Items from a data source:
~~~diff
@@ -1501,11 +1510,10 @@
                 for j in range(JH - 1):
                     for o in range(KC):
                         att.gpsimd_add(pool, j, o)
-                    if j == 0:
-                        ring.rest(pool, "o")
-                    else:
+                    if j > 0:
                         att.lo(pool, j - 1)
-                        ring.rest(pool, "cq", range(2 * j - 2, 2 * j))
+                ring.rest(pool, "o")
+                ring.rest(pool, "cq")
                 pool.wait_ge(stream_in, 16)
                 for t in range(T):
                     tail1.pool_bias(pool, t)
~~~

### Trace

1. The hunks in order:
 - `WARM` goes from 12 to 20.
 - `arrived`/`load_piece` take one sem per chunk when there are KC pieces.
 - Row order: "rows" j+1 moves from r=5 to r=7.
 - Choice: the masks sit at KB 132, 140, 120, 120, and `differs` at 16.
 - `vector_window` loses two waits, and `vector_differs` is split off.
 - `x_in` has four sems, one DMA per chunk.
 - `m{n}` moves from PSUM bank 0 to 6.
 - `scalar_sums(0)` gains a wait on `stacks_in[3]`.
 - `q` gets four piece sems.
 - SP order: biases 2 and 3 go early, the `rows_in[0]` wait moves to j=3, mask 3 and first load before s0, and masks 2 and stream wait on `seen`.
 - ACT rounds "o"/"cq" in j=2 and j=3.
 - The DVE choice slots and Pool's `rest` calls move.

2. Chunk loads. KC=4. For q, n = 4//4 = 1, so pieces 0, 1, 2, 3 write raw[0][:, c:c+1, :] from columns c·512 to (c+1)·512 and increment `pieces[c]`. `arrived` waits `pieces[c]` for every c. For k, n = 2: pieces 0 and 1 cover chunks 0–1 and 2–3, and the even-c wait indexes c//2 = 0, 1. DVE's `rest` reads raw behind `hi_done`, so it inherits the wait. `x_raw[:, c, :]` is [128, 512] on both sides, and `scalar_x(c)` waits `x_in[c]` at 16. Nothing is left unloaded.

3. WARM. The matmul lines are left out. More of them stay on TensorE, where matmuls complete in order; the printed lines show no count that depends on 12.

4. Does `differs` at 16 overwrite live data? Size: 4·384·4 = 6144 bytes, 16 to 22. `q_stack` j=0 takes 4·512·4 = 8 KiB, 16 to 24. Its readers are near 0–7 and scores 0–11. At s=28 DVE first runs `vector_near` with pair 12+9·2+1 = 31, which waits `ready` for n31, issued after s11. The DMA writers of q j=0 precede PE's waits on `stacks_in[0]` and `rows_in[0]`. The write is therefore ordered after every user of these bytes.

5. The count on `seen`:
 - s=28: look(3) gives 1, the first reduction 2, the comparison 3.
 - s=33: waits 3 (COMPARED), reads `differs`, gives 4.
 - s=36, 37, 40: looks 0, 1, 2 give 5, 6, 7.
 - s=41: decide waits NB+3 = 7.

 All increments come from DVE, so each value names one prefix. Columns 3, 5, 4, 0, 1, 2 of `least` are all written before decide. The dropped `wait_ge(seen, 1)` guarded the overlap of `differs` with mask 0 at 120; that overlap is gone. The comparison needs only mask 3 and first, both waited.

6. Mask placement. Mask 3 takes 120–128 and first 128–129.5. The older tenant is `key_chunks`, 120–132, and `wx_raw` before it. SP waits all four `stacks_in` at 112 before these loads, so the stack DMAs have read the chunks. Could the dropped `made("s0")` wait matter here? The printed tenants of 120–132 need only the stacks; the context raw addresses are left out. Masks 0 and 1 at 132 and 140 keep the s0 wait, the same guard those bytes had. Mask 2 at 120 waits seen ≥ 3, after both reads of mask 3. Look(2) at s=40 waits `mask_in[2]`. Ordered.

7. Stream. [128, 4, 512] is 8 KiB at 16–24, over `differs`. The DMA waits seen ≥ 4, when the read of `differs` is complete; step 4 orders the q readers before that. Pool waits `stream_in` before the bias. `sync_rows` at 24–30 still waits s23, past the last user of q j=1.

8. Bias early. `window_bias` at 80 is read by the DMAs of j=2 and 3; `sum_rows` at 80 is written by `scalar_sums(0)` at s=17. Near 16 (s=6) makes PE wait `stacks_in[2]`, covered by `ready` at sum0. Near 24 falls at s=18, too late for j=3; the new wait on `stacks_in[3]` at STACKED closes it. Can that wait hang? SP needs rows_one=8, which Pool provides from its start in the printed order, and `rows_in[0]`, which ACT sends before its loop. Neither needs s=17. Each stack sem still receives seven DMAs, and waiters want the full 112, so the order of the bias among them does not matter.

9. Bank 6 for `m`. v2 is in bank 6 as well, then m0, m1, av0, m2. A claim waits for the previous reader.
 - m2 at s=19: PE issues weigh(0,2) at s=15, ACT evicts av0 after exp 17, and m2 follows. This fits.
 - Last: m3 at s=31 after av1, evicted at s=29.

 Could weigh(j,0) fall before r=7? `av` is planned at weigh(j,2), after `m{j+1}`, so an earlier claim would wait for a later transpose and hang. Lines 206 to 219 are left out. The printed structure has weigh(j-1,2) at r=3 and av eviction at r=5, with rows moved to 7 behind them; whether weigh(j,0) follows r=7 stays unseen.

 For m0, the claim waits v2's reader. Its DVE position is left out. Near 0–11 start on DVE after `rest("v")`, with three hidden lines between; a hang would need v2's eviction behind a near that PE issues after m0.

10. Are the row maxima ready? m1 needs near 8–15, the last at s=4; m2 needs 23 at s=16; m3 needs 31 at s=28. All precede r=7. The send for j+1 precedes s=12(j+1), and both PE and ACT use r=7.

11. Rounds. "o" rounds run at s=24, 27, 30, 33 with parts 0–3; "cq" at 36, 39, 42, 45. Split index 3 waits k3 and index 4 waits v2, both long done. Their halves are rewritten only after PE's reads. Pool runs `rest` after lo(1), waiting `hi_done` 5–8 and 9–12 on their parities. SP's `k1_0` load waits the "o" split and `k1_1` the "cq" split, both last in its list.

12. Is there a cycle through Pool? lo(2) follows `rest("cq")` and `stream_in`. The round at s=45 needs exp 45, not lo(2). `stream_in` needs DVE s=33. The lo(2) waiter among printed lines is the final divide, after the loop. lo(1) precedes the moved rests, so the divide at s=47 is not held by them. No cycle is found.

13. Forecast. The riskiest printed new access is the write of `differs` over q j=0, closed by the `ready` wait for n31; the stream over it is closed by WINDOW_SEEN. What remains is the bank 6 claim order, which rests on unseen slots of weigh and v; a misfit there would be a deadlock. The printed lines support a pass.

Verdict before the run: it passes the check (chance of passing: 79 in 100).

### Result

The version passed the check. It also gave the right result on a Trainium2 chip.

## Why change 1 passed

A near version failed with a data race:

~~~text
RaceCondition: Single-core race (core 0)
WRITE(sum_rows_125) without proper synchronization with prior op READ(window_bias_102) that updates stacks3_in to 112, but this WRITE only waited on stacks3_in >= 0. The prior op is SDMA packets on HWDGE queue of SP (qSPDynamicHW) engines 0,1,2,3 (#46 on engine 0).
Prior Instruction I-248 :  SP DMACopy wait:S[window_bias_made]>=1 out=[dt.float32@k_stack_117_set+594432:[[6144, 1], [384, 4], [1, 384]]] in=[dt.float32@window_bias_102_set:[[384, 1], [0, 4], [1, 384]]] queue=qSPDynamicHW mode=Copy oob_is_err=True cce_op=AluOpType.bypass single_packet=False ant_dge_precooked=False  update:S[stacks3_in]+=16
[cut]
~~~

■ **Exercise**
Check each line above for the string "user" and show the ones that have it.

■ **Result for this exercise**
4. Does `differs` at 16 overwrite live data? Size: 4·384·4 = 6144 bytes, 16 to 22. `q_stack` j=0 takes 4·512·4 = 8 KiB, 16 to 24. Its readers are near 0–7 and scores 0–11. At s=28 DVE first runs `vector_near` with pair 12+9·2+1 = 31, which waits `ready` for n31, issued after s11. The DMA writers of q j=0 precede PE's waits on `stacks_in[0]` and `rows_in[0]`. The write is therefore ordered after every user of these bytes.
7. Stream. [128, 4, 512] is 8 KiB at 16–24, over `differs`. The DMA waits seen ≥ 4, when the read of `differs` is complete; step 4 orders the q readers before that. Pool waits `stream_in` before the bias. `sync_rows` at 24–30 still waits s23, past the last user of q j=1.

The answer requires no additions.